**Directions:** Report, as a bare number, how many lines of the entries below contain "execution".

**Material to process:**
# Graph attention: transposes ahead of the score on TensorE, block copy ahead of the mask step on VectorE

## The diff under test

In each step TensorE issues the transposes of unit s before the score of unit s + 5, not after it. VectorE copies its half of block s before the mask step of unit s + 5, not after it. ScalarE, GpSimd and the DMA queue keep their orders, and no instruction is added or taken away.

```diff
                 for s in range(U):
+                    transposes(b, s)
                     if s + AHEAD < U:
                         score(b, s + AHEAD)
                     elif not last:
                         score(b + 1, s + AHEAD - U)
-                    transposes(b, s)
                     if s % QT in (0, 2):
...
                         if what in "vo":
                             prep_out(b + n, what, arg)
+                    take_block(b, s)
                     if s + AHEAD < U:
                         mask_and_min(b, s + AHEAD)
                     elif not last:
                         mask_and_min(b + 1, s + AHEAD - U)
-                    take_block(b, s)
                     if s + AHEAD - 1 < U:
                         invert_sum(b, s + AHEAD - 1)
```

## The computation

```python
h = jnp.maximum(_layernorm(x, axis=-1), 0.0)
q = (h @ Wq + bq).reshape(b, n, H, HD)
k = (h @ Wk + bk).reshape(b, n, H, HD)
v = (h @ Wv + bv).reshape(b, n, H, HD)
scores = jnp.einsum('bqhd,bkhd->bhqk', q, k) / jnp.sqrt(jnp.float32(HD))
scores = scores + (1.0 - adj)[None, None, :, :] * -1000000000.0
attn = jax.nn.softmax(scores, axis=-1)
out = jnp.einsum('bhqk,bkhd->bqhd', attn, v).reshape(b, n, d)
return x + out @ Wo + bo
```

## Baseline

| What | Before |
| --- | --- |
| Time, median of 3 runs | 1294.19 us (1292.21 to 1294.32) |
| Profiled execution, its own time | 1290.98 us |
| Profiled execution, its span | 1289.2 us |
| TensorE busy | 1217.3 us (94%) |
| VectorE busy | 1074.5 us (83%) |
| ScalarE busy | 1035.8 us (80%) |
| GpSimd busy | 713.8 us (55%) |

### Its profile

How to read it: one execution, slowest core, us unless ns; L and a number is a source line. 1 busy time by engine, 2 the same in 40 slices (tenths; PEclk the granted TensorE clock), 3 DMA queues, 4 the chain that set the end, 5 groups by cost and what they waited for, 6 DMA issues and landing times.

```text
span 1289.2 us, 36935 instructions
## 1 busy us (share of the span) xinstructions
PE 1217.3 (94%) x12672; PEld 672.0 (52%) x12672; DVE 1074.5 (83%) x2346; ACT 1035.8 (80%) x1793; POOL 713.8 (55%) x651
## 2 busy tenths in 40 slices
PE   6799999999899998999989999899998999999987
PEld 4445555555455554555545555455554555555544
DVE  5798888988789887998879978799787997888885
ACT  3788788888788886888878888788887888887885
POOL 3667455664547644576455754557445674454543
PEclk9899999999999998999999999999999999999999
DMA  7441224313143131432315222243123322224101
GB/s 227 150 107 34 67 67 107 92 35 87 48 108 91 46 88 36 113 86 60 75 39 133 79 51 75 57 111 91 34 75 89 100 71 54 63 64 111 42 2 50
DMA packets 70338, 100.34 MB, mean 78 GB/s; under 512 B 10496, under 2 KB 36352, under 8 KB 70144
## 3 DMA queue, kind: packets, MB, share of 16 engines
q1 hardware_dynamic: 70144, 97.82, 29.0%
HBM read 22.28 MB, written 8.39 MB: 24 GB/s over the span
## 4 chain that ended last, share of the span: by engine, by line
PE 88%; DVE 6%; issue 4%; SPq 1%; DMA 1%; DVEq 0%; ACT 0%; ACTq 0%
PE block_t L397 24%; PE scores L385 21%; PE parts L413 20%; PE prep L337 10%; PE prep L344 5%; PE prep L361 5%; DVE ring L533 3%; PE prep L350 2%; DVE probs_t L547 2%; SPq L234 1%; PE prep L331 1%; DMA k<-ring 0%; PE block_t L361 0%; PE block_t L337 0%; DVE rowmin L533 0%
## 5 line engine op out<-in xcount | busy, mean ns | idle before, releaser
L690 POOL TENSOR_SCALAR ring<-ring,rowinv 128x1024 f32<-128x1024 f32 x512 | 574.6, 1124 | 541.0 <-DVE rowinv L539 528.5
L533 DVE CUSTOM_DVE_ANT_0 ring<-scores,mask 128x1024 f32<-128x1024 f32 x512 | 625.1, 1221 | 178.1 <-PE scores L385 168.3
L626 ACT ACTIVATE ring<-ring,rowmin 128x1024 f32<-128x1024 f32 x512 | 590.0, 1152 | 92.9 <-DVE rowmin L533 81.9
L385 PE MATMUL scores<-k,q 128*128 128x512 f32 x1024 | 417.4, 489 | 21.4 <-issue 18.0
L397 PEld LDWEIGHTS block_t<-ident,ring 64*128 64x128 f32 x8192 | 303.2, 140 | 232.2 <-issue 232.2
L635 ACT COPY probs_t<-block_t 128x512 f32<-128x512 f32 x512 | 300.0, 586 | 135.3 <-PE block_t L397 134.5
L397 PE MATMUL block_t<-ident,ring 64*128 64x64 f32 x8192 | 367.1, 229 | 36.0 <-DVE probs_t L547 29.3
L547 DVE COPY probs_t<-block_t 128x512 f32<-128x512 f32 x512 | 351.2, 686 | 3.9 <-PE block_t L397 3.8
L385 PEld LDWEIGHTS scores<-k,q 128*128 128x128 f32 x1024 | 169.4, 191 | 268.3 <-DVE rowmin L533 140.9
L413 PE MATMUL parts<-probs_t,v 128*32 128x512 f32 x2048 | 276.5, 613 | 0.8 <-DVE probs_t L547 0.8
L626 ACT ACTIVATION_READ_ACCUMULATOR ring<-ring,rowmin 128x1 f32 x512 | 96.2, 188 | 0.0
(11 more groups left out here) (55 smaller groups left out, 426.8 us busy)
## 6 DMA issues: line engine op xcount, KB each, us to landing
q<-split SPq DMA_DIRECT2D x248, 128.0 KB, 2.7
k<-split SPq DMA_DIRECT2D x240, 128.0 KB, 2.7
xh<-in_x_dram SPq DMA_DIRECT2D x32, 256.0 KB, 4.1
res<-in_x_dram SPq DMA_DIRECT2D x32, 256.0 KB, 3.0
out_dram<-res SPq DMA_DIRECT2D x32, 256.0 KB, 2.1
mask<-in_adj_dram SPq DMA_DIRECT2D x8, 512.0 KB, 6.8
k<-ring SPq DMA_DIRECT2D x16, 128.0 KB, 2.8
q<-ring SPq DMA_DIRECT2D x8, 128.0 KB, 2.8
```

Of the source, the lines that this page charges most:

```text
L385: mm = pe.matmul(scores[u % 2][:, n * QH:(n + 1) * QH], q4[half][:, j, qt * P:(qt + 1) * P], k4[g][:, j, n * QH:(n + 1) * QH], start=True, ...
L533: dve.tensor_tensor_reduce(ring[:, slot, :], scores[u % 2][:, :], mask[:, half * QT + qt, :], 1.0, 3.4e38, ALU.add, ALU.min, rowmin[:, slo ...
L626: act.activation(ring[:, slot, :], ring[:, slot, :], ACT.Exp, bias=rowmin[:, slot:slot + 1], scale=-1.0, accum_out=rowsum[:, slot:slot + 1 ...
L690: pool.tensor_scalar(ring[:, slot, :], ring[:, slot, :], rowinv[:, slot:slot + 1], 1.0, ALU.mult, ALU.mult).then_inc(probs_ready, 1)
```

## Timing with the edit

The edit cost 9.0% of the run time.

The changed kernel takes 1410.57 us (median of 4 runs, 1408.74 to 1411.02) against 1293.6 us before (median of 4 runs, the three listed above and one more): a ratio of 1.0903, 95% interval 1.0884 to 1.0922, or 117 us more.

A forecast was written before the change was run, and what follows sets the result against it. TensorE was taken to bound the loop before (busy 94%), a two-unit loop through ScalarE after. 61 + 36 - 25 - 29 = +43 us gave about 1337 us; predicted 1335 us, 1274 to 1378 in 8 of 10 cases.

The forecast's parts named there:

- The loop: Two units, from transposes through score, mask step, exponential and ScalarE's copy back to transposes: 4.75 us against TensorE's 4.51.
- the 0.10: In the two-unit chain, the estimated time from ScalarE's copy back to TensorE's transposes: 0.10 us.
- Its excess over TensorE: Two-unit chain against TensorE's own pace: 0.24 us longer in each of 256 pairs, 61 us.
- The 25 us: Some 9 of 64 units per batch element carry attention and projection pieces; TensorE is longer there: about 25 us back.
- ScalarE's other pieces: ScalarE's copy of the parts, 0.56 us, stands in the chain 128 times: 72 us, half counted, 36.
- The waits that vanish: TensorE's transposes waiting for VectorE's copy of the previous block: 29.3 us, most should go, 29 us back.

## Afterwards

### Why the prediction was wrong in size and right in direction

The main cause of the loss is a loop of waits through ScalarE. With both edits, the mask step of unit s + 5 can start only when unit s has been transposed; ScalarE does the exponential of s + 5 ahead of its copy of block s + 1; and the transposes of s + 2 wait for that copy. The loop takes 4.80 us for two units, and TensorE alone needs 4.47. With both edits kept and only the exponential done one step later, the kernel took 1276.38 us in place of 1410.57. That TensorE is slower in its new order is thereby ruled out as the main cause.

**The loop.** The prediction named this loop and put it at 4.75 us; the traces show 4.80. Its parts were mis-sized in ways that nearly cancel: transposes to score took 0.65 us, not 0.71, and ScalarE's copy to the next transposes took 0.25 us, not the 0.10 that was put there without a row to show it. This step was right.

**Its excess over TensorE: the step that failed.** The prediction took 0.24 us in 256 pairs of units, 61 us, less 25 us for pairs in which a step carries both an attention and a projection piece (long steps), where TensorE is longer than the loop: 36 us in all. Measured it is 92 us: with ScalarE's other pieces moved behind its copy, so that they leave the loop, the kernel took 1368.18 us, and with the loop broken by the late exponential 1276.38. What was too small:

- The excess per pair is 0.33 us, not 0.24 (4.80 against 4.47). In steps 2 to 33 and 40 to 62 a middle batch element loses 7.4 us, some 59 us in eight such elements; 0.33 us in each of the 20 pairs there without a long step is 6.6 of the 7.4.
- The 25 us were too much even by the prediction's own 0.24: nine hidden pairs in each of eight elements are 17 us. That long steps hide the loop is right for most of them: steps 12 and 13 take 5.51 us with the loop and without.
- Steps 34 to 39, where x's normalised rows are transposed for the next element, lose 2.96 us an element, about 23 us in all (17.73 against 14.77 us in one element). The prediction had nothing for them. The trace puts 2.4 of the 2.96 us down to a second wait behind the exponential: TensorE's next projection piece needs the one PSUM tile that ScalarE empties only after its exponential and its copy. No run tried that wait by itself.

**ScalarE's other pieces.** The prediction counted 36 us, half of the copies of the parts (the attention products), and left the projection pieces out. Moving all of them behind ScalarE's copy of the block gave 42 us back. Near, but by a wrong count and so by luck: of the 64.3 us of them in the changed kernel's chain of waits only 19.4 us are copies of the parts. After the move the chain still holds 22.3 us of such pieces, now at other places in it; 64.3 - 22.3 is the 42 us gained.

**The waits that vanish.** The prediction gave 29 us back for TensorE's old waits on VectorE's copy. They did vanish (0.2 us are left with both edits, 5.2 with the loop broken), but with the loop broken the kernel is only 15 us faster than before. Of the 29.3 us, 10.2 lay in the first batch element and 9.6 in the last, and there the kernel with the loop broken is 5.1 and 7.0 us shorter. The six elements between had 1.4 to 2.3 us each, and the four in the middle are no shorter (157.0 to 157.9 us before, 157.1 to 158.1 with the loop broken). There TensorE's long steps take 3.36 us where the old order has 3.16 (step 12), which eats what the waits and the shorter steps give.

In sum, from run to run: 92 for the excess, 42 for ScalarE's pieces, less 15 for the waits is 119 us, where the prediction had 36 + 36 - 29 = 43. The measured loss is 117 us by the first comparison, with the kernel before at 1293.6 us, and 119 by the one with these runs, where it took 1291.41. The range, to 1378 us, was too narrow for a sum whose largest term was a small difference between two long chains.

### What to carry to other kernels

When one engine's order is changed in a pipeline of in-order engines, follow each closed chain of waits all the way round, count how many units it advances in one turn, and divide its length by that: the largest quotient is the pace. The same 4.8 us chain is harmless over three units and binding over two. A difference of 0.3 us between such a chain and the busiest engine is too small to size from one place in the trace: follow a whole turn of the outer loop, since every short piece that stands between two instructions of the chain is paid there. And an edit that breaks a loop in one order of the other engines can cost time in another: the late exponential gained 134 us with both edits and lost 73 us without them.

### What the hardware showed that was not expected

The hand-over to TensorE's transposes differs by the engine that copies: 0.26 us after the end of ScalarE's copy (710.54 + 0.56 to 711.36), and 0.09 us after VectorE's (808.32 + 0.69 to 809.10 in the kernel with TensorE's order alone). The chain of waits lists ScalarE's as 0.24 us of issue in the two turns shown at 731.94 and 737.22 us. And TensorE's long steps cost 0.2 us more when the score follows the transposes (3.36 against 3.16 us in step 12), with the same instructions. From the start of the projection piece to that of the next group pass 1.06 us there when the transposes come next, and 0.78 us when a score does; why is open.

**Answer area:** 3